Abstract
L-type voltage-dependent CaV1.2 channels play an important role in the maintenance of intracellular calcium homeostasis, and influence multiple cellular processes. C-terminal cleavage of CaV1.2 channels was reported in several types of excitable cells, but its expression and possible roles in non-excitable cells is still not clear. The aim of this study was to determine whether distal C-terminal fragment of CaV1.2 channels is present in rat dental pulp stem cells and its possible role in the neural differentiation of rat dental pulp stem cells. We generated stable CaV1.2 knockdown cells via short hairpin RNA (shRNA). Rat dental pulp stem cells with deleted distal C-terminal of CaV1.2 channels lost the potential of differentiation to neural cells.
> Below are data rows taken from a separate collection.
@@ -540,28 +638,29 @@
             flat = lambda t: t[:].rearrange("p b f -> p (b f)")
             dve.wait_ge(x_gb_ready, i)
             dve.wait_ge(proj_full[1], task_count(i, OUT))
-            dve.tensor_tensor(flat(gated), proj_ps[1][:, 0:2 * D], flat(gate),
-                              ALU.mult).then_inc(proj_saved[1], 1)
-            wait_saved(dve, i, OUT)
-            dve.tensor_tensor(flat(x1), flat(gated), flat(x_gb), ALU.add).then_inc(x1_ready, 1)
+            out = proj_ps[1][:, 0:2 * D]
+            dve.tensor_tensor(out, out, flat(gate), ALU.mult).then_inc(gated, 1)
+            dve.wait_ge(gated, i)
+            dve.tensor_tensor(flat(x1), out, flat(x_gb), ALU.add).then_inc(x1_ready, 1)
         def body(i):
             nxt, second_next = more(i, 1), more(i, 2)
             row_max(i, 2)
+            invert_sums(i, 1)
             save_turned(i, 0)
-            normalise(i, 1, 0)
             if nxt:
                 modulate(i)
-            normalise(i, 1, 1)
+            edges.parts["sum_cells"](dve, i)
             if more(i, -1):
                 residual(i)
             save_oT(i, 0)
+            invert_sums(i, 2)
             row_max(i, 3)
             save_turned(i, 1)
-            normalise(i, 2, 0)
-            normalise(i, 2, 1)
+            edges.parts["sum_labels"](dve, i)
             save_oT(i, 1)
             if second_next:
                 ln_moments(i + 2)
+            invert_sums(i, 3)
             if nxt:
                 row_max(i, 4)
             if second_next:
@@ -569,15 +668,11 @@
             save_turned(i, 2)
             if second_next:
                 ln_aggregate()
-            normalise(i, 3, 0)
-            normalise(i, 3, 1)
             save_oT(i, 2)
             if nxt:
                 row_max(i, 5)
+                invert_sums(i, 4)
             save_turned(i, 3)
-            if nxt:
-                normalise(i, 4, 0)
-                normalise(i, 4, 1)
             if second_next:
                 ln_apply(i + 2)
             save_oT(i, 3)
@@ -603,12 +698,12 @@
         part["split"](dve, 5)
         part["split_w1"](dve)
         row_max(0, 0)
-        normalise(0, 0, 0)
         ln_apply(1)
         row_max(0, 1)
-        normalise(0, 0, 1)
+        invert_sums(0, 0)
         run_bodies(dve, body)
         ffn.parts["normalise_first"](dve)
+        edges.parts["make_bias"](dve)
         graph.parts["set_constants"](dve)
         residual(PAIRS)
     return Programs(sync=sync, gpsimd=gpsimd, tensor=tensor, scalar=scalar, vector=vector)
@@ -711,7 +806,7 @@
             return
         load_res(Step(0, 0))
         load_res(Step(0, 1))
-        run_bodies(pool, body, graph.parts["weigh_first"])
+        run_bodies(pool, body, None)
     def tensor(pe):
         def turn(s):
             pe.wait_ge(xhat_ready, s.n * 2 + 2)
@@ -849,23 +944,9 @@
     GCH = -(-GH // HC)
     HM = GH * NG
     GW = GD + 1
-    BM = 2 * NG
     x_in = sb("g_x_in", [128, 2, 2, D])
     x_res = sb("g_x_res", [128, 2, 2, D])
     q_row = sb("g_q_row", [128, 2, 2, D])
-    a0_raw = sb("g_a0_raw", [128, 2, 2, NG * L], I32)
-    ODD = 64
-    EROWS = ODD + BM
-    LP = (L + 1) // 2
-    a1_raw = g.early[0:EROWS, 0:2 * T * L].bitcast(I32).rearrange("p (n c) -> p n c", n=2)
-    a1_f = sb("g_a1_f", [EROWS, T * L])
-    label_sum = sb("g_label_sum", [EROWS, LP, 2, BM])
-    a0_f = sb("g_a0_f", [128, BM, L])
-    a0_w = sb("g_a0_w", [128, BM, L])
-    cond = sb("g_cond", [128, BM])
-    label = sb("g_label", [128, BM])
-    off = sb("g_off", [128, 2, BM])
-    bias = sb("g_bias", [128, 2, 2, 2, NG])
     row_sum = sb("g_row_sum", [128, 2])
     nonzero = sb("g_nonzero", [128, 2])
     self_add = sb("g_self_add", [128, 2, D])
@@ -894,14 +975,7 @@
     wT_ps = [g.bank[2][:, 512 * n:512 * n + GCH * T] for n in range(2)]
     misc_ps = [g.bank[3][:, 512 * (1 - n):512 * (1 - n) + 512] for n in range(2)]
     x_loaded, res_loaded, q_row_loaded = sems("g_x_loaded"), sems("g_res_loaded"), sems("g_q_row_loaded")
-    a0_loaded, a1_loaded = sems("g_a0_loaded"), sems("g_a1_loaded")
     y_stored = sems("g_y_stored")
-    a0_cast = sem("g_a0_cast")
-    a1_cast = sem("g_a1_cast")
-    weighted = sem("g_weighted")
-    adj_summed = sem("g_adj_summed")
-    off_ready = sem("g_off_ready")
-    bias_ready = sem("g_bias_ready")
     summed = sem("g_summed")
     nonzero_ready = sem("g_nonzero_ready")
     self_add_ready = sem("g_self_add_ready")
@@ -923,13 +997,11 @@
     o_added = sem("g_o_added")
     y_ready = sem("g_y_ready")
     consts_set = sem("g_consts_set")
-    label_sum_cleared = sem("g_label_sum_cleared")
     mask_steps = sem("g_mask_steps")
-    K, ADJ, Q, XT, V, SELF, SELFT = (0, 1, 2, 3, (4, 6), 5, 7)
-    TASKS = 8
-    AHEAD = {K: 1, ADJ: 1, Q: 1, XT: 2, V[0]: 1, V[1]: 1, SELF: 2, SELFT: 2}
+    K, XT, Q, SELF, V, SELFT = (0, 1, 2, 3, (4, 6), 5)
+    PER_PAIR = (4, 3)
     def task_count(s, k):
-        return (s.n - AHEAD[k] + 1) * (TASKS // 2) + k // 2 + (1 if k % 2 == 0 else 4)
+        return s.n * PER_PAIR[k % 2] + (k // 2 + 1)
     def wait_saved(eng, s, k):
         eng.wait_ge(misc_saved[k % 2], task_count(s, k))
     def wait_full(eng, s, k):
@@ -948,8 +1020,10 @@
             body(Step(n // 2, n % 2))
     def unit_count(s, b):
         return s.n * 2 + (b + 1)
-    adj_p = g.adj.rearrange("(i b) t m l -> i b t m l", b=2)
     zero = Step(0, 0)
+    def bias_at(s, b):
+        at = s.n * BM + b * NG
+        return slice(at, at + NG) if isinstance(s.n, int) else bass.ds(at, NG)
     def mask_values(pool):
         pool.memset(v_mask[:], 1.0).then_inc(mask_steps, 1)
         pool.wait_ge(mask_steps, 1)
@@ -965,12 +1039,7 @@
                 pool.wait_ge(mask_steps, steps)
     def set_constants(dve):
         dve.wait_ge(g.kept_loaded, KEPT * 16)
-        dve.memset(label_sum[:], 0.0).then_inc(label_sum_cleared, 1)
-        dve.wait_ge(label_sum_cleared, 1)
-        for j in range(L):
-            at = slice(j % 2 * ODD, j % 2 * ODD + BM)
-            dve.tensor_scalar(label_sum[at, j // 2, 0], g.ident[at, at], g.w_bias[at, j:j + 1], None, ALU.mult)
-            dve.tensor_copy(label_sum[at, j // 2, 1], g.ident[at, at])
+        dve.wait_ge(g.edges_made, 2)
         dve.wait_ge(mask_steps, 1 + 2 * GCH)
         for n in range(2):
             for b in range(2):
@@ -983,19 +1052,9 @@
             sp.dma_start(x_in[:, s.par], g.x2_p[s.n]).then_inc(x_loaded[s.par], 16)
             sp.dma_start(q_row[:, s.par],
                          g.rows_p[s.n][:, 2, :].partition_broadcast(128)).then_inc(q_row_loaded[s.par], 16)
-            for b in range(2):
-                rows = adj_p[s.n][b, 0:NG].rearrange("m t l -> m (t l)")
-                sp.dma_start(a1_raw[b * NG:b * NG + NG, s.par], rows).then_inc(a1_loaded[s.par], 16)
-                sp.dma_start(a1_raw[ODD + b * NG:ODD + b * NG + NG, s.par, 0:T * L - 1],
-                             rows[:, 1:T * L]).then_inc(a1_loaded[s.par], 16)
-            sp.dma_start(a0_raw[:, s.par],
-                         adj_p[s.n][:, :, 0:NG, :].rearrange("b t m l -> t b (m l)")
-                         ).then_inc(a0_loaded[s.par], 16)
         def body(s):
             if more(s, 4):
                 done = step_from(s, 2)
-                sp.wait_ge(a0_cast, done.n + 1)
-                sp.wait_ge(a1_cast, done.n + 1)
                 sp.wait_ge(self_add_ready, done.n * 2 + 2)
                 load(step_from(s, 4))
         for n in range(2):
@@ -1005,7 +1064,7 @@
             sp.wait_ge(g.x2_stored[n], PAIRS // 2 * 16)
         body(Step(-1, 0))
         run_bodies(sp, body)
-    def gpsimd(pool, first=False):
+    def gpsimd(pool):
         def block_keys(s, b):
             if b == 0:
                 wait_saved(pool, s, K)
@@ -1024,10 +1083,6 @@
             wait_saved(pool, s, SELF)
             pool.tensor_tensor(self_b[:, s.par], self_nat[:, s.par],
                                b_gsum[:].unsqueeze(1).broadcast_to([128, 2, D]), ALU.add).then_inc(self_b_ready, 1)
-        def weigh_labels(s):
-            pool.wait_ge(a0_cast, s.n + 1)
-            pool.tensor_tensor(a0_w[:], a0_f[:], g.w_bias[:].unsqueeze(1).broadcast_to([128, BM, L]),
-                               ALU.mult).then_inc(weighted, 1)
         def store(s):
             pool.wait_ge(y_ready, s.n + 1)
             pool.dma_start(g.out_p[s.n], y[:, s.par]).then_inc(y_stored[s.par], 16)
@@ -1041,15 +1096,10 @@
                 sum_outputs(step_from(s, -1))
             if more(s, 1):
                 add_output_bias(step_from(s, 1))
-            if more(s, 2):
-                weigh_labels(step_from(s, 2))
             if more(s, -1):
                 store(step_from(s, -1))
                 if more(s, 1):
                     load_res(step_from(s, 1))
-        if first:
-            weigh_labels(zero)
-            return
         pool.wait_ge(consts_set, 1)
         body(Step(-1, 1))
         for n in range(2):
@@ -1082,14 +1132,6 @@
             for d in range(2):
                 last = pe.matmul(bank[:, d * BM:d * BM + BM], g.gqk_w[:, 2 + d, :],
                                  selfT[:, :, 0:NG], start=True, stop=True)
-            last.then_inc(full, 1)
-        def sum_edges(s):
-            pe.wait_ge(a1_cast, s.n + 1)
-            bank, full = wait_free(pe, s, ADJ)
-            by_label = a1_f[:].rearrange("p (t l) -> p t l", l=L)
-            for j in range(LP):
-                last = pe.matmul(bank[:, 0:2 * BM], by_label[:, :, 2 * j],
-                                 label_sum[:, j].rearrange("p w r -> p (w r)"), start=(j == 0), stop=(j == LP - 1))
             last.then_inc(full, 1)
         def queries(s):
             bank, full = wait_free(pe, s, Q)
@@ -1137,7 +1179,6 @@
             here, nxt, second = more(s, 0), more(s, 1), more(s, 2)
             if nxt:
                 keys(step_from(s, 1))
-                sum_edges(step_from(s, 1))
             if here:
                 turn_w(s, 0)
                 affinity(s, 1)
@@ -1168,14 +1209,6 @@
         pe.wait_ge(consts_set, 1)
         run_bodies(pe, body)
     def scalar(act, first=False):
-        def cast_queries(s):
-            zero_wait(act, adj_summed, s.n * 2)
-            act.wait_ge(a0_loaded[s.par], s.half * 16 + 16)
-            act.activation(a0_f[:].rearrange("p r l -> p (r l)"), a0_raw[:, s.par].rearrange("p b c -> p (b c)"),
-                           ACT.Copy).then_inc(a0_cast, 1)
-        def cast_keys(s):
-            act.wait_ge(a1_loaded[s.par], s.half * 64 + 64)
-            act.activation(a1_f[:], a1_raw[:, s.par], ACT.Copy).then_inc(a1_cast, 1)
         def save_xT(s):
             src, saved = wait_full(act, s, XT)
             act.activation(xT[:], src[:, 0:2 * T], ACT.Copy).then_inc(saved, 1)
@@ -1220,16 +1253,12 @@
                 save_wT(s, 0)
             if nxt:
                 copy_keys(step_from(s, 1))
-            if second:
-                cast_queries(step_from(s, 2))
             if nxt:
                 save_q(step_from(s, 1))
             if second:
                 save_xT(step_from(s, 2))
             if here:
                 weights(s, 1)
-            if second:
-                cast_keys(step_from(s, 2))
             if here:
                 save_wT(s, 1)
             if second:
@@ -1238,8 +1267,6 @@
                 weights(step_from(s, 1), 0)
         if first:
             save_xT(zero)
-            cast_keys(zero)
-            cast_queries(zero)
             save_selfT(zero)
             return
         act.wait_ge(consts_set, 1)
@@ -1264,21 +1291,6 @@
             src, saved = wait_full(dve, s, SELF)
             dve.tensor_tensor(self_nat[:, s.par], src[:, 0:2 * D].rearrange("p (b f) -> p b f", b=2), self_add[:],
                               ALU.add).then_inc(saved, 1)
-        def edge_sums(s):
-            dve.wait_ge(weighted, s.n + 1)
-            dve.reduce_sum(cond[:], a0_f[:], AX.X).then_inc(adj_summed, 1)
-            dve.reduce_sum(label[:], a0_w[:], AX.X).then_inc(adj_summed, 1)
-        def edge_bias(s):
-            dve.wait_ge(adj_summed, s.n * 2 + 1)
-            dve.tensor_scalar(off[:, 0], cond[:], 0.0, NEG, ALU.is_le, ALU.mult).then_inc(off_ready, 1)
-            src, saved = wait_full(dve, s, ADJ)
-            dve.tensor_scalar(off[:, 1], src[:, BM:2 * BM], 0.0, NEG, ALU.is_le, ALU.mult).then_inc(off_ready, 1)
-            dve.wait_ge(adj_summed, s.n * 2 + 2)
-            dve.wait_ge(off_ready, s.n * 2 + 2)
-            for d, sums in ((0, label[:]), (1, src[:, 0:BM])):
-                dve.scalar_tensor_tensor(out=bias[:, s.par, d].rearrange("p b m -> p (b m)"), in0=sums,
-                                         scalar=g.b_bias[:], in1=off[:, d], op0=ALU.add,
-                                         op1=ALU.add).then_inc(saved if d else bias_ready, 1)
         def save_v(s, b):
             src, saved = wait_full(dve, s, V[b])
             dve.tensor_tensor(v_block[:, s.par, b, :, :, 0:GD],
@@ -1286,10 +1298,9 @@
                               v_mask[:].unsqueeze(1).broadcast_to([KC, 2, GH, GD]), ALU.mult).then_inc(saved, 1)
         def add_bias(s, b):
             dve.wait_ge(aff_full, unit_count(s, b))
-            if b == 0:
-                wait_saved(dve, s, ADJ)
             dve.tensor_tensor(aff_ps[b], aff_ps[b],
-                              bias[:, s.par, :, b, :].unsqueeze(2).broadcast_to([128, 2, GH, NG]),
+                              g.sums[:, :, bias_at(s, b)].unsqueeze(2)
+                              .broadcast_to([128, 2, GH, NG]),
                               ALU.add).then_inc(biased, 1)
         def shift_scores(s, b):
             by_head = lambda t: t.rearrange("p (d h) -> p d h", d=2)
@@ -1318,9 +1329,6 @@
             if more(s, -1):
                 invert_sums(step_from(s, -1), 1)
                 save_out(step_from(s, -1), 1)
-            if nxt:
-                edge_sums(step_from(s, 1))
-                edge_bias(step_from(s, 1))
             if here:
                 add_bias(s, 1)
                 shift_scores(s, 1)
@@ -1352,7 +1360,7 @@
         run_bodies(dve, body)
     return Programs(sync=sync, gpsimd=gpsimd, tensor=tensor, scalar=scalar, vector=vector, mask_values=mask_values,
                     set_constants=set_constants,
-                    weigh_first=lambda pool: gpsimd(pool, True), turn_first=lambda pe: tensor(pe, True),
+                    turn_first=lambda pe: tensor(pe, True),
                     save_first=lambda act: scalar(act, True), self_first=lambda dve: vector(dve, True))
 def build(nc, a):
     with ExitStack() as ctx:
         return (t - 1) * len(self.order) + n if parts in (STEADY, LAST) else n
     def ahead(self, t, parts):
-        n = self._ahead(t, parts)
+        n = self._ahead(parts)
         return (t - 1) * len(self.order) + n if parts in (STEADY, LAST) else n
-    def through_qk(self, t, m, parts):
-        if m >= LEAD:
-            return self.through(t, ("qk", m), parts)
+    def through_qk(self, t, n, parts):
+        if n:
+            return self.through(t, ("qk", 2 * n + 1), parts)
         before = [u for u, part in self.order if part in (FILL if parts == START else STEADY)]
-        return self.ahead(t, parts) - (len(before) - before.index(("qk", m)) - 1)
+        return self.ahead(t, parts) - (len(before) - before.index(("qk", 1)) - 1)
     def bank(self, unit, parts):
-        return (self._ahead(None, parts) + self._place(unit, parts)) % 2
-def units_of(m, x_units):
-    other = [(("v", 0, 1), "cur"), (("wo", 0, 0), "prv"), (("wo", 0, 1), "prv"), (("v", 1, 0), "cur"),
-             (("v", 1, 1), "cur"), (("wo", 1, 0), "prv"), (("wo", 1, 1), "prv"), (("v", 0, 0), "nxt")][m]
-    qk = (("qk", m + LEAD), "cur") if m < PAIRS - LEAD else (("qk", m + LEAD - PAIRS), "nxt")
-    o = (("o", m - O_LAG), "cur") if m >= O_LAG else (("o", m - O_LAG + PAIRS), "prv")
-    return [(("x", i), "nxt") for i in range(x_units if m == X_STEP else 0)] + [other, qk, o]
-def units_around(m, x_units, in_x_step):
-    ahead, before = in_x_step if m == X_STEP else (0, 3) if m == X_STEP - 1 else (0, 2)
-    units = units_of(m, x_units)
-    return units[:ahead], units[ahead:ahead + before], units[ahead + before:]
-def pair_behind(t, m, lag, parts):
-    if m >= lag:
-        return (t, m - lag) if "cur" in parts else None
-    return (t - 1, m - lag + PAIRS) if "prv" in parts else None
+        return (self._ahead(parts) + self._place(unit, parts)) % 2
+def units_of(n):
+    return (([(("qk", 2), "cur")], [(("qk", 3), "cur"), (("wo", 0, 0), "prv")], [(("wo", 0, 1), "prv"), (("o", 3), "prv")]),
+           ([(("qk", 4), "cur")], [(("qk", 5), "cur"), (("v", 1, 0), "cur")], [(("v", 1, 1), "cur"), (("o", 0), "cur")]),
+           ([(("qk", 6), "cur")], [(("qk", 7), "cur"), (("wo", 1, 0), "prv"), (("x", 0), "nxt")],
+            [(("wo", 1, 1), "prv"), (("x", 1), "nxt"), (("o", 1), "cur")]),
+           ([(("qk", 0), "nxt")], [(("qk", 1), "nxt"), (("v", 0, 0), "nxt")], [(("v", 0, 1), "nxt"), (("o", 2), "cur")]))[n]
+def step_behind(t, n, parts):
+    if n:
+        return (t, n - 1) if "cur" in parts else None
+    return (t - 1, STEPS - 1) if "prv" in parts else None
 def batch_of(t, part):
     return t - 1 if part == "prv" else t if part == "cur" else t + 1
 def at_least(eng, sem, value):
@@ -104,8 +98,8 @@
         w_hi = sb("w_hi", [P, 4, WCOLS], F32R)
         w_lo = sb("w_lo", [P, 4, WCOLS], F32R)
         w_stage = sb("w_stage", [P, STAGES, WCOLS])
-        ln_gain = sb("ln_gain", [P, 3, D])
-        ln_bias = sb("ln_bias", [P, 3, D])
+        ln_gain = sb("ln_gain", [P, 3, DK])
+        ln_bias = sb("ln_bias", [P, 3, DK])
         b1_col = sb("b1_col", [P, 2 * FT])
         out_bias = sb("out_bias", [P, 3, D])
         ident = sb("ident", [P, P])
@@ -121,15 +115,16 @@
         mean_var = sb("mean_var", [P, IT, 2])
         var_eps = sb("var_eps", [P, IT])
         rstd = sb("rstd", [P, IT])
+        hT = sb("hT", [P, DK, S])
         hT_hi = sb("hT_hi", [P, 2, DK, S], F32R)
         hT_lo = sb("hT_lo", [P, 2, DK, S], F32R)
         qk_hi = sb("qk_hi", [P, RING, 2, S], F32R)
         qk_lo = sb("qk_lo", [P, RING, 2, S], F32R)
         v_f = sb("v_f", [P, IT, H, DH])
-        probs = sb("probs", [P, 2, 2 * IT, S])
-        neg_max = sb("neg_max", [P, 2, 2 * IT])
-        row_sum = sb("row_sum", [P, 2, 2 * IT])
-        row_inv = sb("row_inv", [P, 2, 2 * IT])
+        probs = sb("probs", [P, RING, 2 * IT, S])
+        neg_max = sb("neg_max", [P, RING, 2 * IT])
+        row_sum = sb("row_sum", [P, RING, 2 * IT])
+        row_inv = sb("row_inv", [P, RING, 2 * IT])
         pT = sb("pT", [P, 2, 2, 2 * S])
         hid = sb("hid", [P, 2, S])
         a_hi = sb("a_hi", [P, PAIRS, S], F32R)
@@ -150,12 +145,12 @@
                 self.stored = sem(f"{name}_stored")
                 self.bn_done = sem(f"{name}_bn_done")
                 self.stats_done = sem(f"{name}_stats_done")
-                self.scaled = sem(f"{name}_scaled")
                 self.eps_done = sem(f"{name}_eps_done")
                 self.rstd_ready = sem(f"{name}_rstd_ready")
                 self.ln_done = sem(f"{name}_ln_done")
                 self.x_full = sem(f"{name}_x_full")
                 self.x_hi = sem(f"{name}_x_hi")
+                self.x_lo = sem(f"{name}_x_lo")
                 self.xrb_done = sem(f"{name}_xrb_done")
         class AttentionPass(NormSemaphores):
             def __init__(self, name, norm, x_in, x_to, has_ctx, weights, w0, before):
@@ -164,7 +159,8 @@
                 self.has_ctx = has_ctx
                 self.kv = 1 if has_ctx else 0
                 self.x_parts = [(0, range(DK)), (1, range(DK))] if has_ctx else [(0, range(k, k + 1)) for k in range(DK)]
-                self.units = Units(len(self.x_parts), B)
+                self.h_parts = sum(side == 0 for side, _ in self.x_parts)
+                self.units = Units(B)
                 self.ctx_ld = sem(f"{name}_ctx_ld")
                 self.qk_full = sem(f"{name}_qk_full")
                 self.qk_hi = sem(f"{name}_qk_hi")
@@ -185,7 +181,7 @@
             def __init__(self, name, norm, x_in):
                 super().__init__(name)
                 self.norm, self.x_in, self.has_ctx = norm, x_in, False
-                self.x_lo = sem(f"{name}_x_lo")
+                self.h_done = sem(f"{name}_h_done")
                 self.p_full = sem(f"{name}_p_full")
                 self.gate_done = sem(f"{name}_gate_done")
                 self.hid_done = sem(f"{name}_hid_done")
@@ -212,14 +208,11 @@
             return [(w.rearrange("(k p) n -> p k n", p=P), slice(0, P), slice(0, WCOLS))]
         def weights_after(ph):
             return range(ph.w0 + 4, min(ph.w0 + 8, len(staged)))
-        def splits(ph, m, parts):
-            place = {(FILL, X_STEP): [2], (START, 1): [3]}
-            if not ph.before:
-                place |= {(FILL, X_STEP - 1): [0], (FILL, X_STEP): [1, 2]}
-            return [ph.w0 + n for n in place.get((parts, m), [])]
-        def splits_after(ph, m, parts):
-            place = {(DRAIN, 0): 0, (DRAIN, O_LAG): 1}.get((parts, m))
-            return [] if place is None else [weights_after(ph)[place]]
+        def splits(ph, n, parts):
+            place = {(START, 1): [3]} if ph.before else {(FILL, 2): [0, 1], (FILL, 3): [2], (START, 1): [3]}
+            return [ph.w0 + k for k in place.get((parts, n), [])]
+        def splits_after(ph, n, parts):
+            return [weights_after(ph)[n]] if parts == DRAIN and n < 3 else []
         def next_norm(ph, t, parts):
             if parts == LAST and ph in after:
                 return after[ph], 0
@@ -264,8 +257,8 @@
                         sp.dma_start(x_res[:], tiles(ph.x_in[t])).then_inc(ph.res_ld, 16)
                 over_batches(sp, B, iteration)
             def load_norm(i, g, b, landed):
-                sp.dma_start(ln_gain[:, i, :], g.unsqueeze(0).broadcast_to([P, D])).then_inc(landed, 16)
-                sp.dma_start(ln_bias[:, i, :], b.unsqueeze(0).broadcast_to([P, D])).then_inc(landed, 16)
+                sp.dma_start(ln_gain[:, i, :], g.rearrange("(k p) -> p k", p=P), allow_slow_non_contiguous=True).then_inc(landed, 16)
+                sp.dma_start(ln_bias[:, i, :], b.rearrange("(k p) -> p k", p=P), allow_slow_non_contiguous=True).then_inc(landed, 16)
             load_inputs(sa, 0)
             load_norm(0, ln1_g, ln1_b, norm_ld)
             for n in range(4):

Re-expression of distal C-terminal of CaV1.2 rescued the effect of knocking down the endogenous CaV1.2 on the neural differentiation of rat dental pulp stem cells, indicating that the distal C-terminal of CaV1.2 is required for neural differentiation of rat dental pulp stem cells. These results provide new insights into the role of voltage-gated Ca2+ channels in stem cells during differentiation.
Highlights
Dental pulp stem cells (DPSCs) are a part of dental mesenchyme and are derived from cranial neural crest cells [1,2]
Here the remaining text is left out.